Redistributing and usage

  1. Enter inside the final folder within the destination path
  2. Rename the sysroot folder to osquery-toolchain
  3. Compress the folder with the following command: tar -pcvJf osquery-toolchain-<VERSION>.tar.xz osquery-toolchain

Make sure that the field matches a valid tag, for example: osquery-toolchain-1.0.1.tar.xz.

The generated tarball can then be uncompressed wherever you like on the target machine.

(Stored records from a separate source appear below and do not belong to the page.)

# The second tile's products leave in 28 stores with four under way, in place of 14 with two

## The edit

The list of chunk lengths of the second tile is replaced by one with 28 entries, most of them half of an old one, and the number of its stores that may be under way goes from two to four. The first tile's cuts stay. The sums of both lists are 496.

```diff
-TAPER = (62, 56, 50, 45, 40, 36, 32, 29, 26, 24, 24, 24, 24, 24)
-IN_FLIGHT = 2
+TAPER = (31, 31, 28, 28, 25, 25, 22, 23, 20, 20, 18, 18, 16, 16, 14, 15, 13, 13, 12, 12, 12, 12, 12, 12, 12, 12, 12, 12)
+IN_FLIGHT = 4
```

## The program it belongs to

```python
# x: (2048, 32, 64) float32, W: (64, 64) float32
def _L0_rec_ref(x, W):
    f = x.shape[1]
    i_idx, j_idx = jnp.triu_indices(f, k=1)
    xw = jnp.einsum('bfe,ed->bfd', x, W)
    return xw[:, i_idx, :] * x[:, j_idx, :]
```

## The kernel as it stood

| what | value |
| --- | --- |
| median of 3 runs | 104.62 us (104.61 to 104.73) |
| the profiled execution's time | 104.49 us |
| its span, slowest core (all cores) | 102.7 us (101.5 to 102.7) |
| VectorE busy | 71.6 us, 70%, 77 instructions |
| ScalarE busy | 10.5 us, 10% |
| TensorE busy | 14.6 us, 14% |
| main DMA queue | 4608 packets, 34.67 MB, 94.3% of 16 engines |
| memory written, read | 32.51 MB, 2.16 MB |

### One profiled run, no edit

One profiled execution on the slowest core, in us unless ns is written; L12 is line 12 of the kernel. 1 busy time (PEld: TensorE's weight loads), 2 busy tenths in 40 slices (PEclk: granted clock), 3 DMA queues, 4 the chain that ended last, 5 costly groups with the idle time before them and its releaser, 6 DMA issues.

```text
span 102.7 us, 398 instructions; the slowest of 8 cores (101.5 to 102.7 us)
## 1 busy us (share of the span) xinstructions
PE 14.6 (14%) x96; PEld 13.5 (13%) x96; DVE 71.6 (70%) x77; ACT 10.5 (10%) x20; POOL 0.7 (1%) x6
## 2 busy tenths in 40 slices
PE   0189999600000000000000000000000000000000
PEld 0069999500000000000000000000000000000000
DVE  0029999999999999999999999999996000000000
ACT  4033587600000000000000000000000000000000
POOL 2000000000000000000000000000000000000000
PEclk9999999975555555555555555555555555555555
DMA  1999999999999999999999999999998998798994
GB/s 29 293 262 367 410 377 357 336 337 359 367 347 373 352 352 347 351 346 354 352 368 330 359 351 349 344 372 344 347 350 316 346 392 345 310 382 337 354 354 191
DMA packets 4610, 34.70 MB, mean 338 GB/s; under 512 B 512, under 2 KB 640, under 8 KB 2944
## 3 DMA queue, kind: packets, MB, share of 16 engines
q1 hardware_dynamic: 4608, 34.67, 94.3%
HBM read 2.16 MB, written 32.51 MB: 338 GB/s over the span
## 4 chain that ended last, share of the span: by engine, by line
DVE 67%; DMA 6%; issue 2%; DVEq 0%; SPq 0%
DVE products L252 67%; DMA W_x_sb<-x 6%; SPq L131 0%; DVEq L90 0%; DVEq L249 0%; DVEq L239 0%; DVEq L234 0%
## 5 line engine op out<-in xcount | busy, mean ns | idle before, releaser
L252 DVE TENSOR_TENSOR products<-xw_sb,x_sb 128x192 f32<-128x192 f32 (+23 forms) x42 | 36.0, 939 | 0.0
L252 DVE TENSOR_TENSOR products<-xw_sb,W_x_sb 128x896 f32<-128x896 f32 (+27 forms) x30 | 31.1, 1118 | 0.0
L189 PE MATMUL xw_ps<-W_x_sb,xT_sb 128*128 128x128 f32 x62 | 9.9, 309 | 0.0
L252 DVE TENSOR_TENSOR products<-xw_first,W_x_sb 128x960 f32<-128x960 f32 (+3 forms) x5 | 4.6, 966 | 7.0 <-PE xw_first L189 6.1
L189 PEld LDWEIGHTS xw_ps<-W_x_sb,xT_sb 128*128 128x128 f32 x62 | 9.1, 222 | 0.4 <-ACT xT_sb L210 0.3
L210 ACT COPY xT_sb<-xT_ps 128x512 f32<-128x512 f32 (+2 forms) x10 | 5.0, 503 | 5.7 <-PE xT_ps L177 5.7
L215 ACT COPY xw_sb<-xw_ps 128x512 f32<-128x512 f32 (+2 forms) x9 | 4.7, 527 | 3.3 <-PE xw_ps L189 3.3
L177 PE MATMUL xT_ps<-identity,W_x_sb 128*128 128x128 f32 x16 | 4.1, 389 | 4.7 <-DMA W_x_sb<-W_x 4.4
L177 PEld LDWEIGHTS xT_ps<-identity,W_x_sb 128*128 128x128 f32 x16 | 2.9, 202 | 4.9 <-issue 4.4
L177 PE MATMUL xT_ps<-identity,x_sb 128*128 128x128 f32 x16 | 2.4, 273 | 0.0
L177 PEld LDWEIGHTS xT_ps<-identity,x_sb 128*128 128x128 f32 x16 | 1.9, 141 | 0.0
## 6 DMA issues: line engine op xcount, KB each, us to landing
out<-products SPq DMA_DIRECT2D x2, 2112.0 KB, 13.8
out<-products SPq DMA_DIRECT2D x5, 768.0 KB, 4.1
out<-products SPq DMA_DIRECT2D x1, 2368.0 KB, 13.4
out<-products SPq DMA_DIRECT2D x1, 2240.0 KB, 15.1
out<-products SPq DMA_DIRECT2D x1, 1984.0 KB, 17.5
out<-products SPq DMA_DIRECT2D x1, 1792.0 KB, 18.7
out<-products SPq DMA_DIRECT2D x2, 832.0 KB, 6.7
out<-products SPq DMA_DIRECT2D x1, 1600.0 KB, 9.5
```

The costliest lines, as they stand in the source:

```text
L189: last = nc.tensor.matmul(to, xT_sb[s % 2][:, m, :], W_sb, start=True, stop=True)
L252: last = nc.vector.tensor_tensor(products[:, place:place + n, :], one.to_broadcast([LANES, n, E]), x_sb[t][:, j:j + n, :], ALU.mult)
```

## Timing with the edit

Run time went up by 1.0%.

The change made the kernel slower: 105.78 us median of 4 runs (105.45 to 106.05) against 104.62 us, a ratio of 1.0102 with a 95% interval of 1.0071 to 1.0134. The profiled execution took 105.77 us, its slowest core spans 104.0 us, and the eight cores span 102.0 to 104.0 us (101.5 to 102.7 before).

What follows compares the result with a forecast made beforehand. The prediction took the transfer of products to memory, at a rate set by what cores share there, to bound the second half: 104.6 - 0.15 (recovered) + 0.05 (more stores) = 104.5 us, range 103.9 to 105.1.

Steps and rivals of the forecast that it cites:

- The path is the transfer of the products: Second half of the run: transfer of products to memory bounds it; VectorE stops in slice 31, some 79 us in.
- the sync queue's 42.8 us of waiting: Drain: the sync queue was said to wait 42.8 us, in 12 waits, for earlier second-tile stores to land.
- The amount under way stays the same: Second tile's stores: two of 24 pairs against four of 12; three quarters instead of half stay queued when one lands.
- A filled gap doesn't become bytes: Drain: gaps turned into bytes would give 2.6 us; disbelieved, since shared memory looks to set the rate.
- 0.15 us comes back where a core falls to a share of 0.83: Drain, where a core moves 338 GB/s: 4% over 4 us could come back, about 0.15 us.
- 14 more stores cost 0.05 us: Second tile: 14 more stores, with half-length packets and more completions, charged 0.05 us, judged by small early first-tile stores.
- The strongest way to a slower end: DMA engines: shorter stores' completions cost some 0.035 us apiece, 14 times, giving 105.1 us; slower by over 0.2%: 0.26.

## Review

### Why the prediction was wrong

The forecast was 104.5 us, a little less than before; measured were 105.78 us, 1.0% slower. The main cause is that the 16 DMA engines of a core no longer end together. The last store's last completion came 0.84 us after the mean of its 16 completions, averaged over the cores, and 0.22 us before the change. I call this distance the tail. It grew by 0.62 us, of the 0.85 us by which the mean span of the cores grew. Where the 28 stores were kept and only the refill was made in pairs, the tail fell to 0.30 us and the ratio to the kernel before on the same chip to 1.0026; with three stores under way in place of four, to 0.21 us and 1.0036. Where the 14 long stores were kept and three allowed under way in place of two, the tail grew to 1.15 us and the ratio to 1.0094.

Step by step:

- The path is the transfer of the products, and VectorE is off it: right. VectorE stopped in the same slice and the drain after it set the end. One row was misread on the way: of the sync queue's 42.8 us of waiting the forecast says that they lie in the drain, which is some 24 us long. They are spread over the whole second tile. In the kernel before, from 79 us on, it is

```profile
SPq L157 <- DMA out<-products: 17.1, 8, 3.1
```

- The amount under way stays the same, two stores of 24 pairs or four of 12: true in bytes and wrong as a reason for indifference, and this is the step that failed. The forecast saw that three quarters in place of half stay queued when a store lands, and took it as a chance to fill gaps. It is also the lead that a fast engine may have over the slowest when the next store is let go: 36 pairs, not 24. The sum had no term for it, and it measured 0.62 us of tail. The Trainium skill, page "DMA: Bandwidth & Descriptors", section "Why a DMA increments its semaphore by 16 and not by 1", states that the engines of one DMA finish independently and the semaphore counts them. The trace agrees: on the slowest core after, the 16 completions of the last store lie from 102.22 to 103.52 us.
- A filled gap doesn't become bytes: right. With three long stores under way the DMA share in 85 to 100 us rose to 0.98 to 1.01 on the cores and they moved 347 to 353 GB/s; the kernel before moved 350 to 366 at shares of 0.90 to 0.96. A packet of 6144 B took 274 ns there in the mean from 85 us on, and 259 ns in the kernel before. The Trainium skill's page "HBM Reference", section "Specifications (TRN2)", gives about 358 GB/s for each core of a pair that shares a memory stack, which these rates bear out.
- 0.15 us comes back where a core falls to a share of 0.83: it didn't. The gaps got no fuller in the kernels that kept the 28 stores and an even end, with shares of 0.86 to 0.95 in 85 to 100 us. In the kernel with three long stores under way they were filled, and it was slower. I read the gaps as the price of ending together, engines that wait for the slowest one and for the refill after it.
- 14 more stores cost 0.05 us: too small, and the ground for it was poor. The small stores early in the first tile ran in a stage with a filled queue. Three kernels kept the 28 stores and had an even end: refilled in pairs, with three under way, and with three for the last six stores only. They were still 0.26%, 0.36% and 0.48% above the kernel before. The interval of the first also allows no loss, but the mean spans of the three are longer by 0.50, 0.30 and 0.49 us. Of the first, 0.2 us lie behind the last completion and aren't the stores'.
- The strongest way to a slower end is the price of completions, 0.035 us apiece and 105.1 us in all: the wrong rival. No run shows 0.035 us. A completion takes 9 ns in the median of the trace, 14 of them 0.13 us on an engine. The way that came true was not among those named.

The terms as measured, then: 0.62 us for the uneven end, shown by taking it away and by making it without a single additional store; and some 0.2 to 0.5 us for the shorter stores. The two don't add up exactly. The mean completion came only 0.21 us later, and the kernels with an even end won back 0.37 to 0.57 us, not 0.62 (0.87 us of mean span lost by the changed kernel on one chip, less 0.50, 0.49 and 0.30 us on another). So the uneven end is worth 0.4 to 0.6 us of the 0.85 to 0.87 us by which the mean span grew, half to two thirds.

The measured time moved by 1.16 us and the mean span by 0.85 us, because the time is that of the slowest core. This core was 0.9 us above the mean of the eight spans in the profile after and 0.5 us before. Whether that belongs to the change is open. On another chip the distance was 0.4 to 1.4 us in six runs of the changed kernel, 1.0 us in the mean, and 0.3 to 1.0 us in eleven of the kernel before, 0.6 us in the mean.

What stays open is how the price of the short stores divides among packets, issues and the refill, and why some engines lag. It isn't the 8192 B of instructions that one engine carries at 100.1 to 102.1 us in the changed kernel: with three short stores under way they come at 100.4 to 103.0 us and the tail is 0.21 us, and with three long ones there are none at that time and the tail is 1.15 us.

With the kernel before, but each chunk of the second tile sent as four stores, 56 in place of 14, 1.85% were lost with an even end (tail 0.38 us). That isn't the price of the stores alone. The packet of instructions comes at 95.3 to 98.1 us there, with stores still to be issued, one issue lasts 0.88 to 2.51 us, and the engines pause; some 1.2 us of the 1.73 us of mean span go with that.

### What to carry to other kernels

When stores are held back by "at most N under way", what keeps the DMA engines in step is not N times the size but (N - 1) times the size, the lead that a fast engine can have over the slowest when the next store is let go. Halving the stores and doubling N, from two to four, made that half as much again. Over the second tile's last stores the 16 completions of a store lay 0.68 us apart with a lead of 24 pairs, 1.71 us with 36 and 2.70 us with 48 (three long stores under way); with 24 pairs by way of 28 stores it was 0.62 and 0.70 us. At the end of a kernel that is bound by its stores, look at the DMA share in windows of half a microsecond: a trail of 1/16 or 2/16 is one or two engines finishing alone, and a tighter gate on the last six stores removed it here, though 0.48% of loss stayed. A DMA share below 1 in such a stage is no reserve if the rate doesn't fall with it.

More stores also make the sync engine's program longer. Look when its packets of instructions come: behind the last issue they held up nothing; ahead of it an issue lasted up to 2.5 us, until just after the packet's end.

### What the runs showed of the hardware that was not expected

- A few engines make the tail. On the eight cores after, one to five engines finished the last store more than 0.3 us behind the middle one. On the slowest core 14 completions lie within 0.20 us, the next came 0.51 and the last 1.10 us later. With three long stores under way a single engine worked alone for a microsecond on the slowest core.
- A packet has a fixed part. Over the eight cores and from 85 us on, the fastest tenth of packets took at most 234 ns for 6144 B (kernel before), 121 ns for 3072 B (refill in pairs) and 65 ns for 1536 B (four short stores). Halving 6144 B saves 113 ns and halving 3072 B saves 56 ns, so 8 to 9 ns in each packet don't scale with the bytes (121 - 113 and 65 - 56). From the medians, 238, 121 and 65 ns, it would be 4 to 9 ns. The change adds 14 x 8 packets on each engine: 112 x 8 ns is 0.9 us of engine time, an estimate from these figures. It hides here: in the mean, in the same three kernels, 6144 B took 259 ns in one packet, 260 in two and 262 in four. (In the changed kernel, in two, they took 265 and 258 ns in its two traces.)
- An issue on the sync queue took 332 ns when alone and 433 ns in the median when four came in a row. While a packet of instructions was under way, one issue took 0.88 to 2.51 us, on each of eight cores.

The toolchain defaults to using libc++ as the C++ standard library, compiler-rt as part of the builtins it needs, instead of relying on libgcc and lld as the linker; so these are implicit. libc++abi has to be explicitly linked when compiling C++ with l:libc++abi.a instead; merged with it there's also libunwind, which is therefore implicit. Sometimes explicitly adding -ldl and/or -lrt is needed, depending on what functions the binary is using. The only other flag that's needed is --sysroot=<sysroot path>, so that the toolchain searches what it needs in the correct path.

Troubleshooting

If the compilation stops at any point in time, just relaunching the script should restart it.
The script doesn't delete anything when it restarts the build, so if you want to start clean from some substep, you need to do that manually.

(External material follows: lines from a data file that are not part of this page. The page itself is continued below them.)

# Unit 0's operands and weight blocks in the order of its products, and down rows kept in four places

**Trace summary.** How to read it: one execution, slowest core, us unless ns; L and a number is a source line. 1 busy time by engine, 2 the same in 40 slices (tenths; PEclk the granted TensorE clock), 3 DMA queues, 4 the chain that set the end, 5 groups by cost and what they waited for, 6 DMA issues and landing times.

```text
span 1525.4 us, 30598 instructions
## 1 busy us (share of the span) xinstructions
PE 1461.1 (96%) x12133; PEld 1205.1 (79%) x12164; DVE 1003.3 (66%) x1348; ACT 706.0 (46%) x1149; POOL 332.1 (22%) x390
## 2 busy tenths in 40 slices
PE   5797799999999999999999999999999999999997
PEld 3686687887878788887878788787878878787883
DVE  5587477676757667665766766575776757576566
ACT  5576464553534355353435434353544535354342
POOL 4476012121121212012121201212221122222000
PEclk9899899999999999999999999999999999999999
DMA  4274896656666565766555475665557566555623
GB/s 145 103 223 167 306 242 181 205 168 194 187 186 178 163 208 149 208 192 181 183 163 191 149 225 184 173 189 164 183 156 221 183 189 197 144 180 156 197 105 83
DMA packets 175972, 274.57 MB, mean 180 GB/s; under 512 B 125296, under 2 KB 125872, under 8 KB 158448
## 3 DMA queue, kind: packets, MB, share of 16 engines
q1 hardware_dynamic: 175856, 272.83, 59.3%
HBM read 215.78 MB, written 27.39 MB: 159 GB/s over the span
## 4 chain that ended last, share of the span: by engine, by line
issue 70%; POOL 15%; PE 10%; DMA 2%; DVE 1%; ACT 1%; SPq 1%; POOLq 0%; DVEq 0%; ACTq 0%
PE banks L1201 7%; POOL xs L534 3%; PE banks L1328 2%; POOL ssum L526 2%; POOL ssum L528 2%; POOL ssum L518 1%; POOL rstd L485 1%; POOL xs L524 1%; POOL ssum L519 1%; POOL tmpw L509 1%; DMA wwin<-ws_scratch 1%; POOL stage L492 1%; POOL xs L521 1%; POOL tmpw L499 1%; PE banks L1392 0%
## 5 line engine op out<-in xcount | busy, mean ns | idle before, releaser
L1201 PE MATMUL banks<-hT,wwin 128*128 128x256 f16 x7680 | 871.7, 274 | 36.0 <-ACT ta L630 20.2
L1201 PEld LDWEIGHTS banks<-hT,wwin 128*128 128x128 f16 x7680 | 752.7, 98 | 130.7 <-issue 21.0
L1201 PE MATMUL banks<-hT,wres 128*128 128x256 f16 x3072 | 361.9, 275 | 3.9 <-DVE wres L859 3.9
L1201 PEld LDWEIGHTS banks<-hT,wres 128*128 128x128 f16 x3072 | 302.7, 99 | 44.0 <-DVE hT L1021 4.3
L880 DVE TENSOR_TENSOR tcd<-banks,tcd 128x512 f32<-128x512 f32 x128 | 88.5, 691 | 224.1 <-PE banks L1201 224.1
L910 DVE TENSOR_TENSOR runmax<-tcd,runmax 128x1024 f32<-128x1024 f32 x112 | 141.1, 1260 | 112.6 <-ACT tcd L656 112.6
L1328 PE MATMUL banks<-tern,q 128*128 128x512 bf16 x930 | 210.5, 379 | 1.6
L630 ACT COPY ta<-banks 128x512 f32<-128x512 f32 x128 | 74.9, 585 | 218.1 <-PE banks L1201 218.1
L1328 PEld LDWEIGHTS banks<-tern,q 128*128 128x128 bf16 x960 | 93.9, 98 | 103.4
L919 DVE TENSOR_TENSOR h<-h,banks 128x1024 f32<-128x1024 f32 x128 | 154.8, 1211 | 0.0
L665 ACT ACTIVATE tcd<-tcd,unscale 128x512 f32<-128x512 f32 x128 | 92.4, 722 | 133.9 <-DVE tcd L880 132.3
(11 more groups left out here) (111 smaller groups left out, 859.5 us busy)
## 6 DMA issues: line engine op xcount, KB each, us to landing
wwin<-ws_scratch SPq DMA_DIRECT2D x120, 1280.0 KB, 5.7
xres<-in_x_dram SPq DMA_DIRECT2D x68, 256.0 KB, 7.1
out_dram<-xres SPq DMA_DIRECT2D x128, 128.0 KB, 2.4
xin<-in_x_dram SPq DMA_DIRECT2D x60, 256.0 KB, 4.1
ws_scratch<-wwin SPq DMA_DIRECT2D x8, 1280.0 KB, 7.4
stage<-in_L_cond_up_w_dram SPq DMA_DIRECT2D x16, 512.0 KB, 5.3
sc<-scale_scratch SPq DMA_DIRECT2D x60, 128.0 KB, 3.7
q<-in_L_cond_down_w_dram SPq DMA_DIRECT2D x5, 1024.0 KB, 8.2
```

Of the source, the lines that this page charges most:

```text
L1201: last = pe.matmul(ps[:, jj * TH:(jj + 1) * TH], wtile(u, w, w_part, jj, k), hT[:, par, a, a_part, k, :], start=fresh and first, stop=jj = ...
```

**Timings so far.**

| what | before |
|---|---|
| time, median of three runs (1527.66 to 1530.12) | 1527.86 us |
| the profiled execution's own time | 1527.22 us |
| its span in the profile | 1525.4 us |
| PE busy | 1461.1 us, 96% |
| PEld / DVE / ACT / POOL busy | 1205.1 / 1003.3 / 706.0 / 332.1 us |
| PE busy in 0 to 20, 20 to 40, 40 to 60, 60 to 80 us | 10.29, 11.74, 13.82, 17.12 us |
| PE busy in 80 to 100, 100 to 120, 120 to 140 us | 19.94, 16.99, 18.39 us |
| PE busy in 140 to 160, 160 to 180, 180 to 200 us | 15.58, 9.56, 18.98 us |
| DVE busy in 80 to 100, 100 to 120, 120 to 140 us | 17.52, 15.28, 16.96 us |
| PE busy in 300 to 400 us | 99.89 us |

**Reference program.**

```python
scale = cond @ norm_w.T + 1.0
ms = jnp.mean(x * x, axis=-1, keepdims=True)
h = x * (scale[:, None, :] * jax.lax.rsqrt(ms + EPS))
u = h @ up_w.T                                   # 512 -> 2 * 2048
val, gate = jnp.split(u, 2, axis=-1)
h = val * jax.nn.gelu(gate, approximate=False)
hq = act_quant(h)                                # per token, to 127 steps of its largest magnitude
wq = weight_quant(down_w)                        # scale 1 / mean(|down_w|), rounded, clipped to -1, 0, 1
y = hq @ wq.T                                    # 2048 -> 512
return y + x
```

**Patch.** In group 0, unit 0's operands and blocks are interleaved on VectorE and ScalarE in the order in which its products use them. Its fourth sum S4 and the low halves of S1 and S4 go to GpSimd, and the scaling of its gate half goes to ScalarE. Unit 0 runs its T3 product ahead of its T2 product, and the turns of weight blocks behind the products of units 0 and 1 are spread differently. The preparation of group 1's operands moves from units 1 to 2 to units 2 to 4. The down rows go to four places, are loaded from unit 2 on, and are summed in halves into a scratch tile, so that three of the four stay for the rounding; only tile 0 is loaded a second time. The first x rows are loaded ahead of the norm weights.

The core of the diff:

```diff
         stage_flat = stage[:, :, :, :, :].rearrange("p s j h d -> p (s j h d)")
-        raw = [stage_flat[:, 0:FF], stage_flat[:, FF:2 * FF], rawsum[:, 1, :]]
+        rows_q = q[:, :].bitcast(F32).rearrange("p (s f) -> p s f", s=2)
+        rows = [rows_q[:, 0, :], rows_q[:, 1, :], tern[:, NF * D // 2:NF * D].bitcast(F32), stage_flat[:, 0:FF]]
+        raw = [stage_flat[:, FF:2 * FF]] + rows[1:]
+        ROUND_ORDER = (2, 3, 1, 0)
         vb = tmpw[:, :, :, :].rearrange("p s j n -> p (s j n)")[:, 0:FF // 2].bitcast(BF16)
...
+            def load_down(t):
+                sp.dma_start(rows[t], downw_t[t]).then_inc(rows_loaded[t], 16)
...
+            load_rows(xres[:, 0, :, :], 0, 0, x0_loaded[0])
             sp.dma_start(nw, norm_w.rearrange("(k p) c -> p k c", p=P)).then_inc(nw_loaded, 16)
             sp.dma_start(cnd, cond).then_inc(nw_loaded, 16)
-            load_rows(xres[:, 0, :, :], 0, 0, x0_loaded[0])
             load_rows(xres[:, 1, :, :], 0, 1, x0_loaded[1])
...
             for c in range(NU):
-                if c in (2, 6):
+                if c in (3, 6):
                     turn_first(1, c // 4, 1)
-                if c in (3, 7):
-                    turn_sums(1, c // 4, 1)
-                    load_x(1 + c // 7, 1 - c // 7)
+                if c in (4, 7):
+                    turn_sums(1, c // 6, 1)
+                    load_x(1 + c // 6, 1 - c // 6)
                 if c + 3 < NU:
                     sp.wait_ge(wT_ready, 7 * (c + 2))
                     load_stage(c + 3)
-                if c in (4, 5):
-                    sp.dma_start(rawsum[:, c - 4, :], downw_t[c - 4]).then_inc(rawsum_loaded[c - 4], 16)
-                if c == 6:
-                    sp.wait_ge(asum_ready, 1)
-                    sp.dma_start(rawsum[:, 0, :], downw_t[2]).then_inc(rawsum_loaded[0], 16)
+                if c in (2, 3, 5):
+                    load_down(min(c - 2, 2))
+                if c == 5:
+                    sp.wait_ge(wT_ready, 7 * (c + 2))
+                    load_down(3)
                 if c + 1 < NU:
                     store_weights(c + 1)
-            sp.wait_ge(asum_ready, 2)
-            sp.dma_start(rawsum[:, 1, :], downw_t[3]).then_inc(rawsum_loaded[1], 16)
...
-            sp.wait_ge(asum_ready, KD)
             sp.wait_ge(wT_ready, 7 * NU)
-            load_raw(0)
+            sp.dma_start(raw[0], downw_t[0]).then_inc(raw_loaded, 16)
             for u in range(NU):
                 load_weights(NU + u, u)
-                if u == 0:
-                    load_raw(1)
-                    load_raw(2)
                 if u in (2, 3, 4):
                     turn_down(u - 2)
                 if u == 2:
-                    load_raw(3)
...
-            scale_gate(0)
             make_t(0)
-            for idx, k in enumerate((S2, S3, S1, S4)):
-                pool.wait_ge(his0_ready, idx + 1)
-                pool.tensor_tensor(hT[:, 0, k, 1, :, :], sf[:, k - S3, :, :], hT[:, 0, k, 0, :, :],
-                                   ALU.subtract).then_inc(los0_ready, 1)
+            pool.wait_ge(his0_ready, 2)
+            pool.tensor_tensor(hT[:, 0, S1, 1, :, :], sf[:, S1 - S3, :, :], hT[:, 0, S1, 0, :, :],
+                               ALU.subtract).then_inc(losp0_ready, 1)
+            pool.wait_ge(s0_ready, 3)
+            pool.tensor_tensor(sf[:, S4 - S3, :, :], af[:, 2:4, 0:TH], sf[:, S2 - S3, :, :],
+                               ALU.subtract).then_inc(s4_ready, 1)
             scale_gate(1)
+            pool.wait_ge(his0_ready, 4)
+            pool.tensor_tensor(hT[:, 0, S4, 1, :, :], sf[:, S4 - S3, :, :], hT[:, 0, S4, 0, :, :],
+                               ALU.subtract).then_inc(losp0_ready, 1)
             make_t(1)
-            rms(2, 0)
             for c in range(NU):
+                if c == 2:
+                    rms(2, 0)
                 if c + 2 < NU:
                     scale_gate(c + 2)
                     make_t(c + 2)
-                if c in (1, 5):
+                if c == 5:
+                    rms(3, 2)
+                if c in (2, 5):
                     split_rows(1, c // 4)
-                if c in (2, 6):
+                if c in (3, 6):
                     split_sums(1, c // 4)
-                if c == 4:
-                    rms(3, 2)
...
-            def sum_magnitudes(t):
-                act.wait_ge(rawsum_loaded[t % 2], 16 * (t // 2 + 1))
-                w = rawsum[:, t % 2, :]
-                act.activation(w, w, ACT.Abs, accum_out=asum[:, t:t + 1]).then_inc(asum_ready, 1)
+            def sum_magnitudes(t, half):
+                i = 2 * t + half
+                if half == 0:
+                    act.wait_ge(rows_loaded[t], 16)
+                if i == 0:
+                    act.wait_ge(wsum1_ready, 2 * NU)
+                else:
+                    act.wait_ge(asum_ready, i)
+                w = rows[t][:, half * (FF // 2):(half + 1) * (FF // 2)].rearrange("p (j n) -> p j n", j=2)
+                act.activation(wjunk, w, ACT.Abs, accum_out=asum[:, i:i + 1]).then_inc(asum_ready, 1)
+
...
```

So for more advanced troubleshooting, following the build example in general we have:

  • /opt/osquery-toolchain/stage0: here lives crosstool-ng source code, build, zlib source code, build and GCC/G++ toolchain compiled by crosstool-ng. The GCC/G++ toolchain folder is also copied on the next stages
  • /opt/osquery-toolchain/stage1: here lives the intermediate LLVM/Clang toolchain, together with a copy of the previous step GCC/G++ toolchain and it's used to build the final toolchain
  • /opt/osquery-toolchain/final: here lives the final sysroot containing only the LLVM/Clang toolchain we want to use
  • /opt/osquery-toolchain/llvm: here lives the source code for the LLVM/Clang and the various build folders for the LLVM build substeps

The script decides it has to build one of the stages if it doesn't find a specific file in one of the install folders (stage0, stage1, final).

  • For crosstool-ng is /opt/osquery-toolchain/stage0/crosstool-ng/ct-ng.
  • For GCC is /opt/osquery-toolchain/stage0/x86_64-osquery-linux-gnu/bin/x86_64-osquery-linux-gnu-gcc
  • For zlib is /opt/osquery-toolchain/stage0/x86_64-osquery-linux-gnu/x86_64-osquery-linux-gnu/usr/lib/libz.a
  • For LLVM/Clang stage1 is /opt/osquery-toolchain/stage0/x86_64-osquery-linux-gnu/x86_64-osquery-linux-gnu/sysroot/usr/bin/clang
  • For compiler-rt builtins is /opt/osquery-toolchain/x86_64-osquery-linux-gnu/x86_64-osquery-linux-gnu/sysroot/usr/lib/clang/<clang version>/lib/linux/libclang_rt.builtins-x86_64.a
  • For libc++, libc++abi, libunwind, which are compiled together, is one of /opt/osquery-toolchain/x86_64-osquery-linux-gnu/x86_64-osquery-linux-gnu/sysroot/usr/lib/libc++.a /opt/osquery-toolchain/x86_64-osquery-linux-gnu/x86_64-osquery-linux-gnu/sysroot/usr/lib/libc++abi.a /opt/osquery-toolchain/x86_64-osquery-linux-gnu/x86_64-osquery-linux-gnu/sysroot/usr/lib/libunwind.a
  • For the LLVM/Clang and respective libraries of the final stage is /opt/osquery-toolchain/final/sysroot/usr/bin/clang, because the install step is a single unit.